Un pequeño grupo de turistas avanzan por una precaria pasarela hasta el barquito que recorre el lago Chamo/ Foto: Fco. López-Seivane
Barquito con turistas recorriendo el lago Chamo/ Foto: Fco. López-Seivane

Hermosa ave buscando su almuerzo en las orillas del lago Chamo/ Foto: Fco. López-Seivane

Familia de pelícanos en las riberas del lago Chamo/ Foto: Fco. López-Seivane
Un hipopótamo solitario emergiendo la cabeza para respirar en mitad del lagoChamo/ Foto: Fco. López-seivane
Un pescador solitario en su diminuta embarcación/ Foto: Fco. López-Seivane

Lo que más atrae a quienes navegan por el Chamo suelen ser los cocodrilos. Son de gran tamaño y tienen su hábitat en la desembocadura del río Kolfo. A ese lugar se le conoce localmente como Mercado de Cocodrilos, un nombre absurdo y desafortunado, que evoca un comercio de animales o pieles que no existe ni por asomo.  En cambio, al otro lado de “El dedo de Dios”, ya en el lago Abaya, si que existe lo que se conoce como Rancho de Cocodrilos, una especie de granja que suma unos diez mil saurios en sus instalaciones, la mayoría menores de un año, y cuyo propósito declarado es estimular lo que denominan eufemísticamente la ‘industria’ del cocodrilo, así como educar al público sobre su importancia ecológica y económica, que incluye naturalmente el comercio de pieles y la explotación turística.

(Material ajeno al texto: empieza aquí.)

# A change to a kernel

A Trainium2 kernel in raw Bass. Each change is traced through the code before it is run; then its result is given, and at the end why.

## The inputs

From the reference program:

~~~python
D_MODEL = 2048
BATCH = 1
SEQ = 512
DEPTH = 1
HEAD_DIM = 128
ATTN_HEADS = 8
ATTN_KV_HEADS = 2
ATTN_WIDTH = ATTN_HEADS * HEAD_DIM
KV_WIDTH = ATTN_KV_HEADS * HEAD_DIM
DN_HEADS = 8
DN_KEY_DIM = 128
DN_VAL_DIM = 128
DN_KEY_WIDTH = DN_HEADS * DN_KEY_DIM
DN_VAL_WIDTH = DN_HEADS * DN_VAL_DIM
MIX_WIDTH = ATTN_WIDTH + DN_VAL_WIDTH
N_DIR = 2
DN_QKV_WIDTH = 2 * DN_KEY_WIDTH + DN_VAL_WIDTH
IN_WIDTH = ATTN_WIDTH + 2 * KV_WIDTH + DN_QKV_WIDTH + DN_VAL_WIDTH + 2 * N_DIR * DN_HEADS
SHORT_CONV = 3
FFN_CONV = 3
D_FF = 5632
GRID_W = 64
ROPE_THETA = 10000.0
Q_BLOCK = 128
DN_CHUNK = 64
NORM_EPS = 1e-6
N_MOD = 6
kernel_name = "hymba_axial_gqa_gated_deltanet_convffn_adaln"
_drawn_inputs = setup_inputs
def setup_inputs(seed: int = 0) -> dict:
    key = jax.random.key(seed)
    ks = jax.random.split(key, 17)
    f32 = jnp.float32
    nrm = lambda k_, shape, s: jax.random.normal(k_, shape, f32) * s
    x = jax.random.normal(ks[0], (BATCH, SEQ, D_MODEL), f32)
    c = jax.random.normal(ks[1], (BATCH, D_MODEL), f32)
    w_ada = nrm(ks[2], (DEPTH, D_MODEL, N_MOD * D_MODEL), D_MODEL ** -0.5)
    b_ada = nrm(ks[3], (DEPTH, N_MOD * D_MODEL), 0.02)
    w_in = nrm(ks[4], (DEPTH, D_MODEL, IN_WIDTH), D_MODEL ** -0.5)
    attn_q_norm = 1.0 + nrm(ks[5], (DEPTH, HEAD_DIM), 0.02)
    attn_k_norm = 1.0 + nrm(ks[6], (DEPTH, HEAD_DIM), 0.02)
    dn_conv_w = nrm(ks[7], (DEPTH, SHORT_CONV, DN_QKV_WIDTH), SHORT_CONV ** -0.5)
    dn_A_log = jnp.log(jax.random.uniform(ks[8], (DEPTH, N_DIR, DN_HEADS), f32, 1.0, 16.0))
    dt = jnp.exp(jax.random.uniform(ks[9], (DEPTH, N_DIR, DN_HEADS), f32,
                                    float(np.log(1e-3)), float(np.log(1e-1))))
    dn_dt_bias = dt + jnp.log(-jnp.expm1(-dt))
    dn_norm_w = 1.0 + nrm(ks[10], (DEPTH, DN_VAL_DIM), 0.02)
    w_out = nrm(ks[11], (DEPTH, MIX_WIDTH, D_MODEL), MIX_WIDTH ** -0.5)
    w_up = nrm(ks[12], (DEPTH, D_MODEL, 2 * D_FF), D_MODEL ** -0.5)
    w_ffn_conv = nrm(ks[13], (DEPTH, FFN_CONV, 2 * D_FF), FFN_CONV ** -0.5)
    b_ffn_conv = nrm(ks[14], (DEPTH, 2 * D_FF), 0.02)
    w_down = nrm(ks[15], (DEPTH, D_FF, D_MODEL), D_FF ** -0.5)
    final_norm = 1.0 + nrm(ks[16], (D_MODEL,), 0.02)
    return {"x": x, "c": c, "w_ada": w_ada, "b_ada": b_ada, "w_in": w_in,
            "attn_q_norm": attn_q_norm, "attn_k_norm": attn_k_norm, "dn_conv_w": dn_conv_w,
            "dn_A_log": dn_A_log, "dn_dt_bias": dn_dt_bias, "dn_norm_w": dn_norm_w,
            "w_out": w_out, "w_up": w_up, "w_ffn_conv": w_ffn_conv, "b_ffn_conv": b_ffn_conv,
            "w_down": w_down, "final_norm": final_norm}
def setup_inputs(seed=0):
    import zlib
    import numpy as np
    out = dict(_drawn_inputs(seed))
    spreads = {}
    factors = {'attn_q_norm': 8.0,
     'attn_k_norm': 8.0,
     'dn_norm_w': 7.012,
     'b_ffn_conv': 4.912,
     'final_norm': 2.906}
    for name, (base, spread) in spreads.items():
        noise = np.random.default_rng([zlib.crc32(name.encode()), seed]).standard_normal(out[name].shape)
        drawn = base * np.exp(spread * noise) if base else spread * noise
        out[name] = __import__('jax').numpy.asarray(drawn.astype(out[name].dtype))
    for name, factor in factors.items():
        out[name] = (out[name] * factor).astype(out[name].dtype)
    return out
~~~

Por extraño que parezca, uno de los descubrimientos más extraordinarios que hice en Arba Minch fue el de la moringa, un árbol de pequeñas hojas con tantos nutrientes y virtudes que no me queda espacio para enumerarlos todos. Baste decir que en Etiopía lo llaman ‘El árbol de Dios’, por la cantidad de vidas que ha salvado en épocas de hambruna. En un restaurante asomado al infinito comí por primera vez estas hojas milagrosas: primero, crudas en ensalada (frescas y jugosas); después, cocidas como si fueran espinacas (extraordinarias); y finalmente, hervidas en infusión. Al indagar en internet, ya supe que se trata de una alimento de moda que se vende en los herbolarios de todo el mundo. Un kilo de moringa en polvo viene a costar en Arba Minch unos céntimos de euro. En los herbolarios de Madrid también puede comprarse moringa en paquetes de 200 gramos, pero al escandaloso precio de 24 euros, o sea, 120 euros el kilo.

Hojas de moringa, el ‘árbol de Dios’/ Foto: Sonia Givray

Y tras este día tan especial en un lugar tan extraordinario, me dispongo a viajar en el tiempo al encuentro de algunas de las tribus más remotas del mundo. Lo iré contando en próximas crónicas.